Dataset records
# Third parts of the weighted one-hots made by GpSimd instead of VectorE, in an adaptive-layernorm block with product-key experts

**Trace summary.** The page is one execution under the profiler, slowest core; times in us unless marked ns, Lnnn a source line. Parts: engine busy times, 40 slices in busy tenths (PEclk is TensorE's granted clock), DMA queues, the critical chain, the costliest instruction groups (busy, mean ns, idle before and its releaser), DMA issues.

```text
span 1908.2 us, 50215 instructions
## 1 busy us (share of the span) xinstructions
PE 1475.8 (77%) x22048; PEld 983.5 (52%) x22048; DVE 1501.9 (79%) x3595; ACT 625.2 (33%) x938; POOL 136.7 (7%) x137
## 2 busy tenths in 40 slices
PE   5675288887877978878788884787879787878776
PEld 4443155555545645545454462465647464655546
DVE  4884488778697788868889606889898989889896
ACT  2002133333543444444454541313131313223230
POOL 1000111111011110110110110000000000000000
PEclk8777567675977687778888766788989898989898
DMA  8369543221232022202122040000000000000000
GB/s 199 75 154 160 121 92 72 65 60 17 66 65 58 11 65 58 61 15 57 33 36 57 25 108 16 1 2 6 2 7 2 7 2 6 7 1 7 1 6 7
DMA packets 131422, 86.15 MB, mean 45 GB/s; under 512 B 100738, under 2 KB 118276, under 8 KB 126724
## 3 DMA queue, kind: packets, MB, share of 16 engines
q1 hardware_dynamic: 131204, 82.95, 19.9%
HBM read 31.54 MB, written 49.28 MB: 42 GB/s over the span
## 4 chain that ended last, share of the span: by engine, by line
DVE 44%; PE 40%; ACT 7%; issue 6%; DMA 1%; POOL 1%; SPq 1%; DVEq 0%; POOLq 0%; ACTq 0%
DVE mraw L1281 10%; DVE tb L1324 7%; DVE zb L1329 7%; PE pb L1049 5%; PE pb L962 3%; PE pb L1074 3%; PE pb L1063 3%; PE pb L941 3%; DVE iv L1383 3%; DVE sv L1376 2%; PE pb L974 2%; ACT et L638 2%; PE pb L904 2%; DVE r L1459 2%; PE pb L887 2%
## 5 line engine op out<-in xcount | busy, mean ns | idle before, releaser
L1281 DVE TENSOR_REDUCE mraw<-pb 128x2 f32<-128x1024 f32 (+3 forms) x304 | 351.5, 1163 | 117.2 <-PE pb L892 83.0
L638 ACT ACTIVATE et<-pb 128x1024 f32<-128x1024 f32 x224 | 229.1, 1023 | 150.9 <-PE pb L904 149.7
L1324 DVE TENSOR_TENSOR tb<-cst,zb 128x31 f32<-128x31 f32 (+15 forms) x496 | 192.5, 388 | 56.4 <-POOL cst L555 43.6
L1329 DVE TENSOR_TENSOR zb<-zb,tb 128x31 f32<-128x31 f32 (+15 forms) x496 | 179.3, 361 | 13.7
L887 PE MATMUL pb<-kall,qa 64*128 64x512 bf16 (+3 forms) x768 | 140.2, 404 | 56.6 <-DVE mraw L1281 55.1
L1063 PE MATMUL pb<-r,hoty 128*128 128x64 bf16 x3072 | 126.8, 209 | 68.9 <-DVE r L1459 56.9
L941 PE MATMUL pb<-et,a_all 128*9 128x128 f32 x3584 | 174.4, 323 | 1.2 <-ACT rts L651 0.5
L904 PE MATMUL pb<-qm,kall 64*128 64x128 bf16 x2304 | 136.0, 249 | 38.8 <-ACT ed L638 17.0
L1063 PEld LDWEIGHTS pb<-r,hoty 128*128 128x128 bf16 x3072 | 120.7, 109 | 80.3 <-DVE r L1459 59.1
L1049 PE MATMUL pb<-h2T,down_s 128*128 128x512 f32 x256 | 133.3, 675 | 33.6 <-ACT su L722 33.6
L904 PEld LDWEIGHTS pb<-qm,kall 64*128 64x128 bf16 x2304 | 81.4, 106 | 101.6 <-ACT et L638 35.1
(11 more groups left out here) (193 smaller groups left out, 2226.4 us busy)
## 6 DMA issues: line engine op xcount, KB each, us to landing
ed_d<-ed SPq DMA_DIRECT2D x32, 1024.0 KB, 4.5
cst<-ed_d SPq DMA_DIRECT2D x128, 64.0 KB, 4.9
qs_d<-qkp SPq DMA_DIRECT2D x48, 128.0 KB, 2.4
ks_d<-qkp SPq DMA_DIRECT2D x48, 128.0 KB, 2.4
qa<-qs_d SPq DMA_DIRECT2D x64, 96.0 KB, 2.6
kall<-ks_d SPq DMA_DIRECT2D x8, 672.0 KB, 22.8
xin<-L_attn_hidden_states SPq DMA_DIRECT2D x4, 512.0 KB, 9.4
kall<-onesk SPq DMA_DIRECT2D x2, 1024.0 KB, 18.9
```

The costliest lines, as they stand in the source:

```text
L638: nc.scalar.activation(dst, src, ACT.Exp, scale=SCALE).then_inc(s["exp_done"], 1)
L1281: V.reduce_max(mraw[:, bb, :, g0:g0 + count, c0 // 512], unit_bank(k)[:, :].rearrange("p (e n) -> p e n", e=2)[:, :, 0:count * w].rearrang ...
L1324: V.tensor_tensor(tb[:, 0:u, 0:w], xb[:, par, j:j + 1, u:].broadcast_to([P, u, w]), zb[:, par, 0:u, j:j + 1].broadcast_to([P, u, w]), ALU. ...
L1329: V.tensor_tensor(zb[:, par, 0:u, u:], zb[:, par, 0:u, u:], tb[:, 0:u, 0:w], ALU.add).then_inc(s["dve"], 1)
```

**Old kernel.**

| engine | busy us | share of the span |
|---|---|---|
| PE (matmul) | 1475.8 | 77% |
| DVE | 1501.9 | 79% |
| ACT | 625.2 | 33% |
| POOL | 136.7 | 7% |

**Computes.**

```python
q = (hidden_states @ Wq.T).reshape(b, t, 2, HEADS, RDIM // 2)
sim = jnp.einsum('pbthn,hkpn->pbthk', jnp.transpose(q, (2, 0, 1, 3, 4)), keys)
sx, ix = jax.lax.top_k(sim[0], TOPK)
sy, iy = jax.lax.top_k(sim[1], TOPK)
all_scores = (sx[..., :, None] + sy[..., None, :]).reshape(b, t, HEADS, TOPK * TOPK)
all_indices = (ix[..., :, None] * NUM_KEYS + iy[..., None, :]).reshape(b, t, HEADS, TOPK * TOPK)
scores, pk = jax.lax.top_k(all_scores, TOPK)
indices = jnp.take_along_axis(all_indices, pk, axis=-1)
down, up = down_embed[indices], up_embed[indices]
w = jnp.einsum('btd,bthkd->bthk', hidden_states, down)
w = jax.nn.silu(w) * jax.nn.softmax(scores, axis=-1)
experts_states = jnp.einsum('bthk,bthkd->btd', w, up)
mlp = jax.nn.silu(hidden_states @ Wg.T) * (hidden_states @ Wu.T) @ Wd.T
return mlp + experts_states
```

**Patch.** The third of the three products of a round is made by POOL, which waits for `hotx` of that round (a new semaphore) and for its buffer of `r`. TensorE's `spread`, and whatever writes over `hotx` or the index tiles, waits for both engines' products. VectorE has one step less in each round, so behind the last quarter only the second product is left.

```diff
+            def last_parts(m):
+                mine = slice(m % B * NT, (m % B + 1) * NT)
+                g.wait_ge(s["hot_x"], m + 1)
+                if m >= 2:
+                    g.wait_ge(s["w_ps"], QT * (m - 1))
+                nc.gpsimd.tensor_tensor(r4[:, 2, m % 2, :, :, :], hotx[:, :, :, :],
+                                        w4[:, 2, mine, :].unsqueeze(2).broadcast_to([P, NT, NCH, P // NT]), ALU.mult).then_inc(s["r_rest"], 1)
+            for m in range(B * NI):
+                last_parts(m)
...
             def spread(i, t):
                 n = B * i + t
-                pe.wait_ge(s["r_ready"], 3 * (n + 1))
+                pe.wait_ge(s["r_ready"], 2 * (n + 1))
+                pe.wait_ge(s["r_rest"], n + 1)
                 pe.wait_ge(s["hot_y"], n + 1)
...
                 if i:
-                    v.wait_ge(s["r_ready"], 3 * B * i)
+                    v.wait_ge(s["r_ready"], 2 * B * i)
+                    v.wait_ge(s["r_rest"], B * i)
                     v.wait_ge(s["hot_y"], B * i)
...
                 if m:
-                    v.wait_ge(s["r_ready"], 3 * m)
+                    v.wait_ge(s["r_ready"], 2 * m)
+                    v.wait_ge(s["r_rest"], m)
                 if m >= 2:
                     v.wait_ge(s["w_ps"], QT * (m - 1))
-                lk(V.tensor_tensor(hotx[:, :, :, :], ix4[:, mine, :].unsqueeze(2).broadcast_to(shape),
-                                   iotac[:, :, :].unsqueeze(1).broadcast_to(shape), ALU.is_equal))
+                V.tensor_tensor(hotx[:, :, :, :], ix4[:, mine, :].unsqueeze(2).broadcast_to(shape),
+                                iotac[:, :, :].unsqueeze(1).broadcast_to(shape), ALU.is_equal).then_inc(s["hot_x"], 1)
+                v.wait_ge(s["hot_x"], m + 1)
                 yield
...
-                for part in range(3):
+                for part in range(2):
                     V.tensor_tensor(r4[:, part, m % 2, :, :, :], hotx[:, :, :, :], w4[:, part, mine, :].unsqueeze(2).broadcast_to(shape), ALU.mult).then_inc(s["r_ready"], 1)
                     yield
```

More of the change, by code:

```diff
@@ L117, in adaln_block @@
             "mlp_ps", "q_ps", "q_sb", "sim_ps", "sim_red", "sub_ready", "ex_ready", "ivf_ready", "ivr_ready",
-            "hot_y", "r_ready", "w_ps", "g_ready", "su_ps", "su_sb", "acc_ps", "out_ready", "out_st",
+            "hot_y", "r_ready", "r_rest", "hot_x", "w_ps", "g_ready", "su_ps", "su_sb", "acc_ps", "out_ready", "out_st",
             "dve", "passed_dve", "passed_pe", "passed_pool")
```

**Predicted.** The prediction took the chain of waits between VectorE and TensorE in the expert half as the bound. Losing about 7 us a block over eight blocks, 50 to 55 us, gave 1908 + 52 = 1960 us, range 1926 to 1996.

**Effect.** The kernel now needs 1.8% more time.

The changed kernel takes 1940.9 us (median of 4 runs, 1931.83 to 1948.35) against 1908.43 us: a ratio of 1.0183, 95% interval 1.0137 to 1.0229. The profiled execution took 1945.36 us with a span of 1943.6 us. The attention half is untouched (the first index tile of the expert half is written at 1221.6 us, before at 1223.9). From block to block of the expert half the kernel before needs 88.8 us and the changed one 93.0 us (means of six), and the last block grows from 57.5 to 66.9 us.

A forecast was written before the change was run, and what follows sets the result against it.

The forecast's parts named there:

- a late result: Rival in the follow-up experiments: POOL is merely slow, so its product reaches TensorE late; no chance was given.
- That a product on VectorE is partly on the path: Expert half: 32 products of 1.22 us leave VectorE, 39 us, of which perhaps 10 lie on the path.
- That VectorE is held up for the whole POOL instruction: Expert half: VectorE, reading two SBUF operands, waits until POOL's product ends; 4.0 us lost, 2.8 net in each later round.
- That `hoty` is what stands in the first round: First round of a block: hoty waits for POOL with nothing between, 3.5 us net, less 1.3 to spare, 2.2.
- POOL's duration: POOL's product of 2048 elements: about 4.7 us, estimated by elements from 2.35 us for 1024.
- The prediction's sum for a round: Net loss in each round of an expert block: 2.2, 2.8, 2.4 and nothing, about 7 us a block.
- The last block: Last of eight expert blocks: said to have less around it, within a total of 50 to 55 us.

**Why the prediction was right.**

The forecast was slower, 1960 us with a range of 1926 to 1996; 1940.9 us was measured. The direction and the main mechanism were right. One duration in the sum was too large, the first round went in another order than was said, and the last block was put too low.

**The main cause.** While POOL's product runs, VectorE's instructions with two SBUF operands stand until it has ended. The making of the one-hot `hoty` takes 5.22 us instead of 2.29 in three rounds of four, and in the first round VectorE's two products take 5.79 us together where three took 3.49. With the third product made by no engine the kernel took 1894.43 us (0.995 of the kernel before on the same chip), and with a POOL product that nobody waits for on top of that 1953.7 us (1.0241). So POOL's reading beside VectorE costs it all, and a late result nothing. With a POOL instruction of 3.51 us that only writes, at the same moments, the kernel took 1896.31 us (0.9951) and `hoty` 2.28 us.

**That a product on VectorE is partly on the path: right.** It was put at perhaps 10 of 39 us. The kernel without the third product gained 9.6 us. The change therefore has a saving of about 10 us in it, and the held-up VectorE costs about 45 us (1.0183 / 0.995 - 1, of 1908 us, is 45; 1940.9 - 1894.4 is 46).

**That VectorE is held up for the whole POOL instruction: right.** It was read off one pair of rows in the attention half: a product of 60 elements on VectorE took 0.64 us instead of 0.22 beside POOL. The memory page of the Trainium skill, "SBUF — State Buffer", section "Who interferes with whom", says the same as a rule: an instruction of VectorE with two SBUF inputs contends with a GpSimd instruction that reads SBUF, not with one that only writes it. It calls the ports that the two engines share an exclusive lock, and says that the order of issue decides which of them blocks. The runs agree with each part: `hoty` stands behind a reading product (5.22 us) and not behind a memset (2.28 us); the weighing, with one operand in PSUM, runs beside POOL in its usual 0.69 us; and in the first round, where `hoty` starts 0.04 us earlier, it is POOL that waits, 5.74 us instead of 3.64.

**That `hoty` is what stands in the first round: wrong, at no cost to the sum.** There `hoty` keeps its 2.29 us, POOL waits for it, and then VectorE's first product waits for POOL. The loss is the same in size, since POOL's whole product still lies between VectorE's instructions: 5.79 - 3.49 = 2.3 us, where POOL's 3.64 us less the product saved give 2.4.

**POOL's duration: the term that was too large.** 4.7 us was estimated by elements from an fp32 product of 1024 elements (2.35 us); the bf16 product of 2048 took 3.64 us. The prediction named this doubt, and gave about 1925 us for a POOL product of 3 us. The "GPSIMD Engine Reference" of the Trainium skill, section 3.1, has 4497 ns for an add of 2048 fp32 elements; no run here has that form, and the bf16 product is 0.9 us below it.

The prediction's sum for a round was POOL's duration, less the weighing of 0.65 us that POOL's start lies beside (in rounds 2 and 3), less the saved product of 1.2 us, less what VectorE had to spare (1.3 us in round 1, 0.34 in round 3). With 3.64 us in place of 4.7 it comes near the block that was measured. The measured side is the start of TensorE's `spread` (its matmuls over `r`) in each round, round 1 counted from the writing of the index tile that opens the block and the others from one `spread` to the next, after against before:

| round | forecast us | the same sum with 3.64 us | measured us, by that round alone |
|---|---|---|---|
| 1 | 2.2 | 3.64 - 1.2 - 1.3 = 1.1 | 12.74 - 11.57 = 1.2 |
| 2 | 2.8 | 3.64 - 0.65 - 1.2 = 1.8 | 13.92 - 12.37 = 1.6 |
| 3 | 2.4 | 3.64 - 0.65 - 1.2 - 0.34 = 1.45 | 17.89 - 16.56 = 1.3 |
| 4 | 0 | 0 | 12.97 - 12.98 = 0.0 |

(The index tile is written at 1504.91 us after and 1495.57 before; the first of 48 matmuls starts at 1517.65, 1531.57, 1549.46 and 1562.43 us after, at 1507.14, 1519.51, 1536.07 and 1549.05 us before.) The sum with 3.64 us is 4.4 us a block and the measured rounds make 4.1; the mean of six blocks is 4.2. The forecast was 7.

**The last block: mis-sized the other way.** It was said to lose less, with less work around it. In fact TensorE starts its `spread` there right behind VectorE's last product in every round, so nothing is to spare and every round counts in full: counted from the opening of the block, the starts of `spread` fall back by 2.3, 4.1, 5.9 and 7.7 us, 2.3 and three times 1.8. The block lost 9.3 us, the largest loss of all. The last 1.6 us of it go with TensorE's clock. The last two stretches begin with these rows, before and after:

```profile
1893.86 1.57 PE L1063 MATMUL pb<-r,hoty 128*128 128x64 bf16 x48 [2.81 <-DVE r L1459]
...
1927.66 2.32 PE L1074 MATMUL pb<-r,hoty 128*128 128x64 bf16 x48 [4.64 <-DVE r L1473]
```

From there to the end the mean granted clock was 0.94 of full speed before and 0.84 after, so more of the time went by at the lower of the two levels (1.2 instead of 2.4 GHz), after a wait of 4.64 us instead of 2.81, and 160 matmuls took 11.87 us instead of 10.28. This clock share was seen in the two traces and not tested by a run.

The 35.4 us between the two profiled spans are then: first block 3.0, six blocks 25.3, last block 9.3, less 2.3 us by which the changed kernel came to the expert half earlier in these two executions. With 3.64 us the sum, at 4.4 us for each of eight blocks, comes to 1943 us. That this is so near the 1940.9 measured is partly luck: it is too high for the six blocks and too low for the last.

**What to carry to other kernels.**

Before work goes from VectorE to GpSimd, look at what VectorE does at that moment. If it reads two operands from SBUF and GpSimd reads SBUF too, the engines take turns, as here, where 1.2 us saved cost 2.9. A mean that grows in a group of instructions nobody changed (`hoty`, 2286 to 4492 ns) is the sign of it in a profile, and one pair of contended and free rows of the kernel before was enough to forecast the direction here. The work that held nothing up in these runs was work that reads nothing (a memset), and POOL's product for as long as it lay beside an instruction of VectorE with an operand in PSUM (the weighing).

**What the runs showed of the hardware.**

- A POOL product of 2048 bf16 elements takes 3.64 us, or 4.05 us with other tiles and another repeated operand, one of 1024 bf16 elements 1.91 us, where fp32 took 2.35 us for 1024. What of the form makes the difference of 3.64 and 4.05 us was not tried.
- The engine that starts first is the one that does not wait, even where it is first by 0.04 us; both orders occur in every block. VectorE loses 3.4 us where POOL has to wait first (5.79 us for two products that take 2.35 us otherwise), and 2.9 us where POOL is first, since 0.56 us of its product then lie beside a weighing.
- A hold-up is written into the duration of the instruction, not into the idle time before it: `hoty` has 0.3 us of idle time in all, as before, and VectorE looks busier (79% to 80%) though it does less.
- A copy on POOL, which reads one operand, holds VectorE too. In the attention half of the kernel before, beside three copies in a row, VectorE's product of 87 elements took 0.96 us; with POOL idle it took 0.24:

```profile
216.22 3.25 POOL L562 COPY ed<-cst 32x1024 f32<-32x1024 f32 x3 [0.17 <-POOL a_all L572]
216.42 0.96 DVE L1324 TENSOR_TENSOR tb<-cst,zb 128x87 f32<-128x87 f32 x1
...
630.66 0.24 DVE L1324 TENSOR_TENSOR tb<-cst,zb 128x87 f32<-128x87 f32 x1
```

» **TASK PROMPT**
Return each line in the records that holds the string "reshape".

» **ANSWER**
q = (hidden_states @ Wq.T).reshape(b, t, 2, HEADS, RDIM // 2)
all_scores = (sx[..., :, None] + sy[..., None, :]).reshape(b, t, HEADS, TOPK * TOPK)
all_indices = (ix[..., :, None] * NUM_KEYS + iy[..., None, :]).reshape(b, t, HEADS, TOPK * TOPK)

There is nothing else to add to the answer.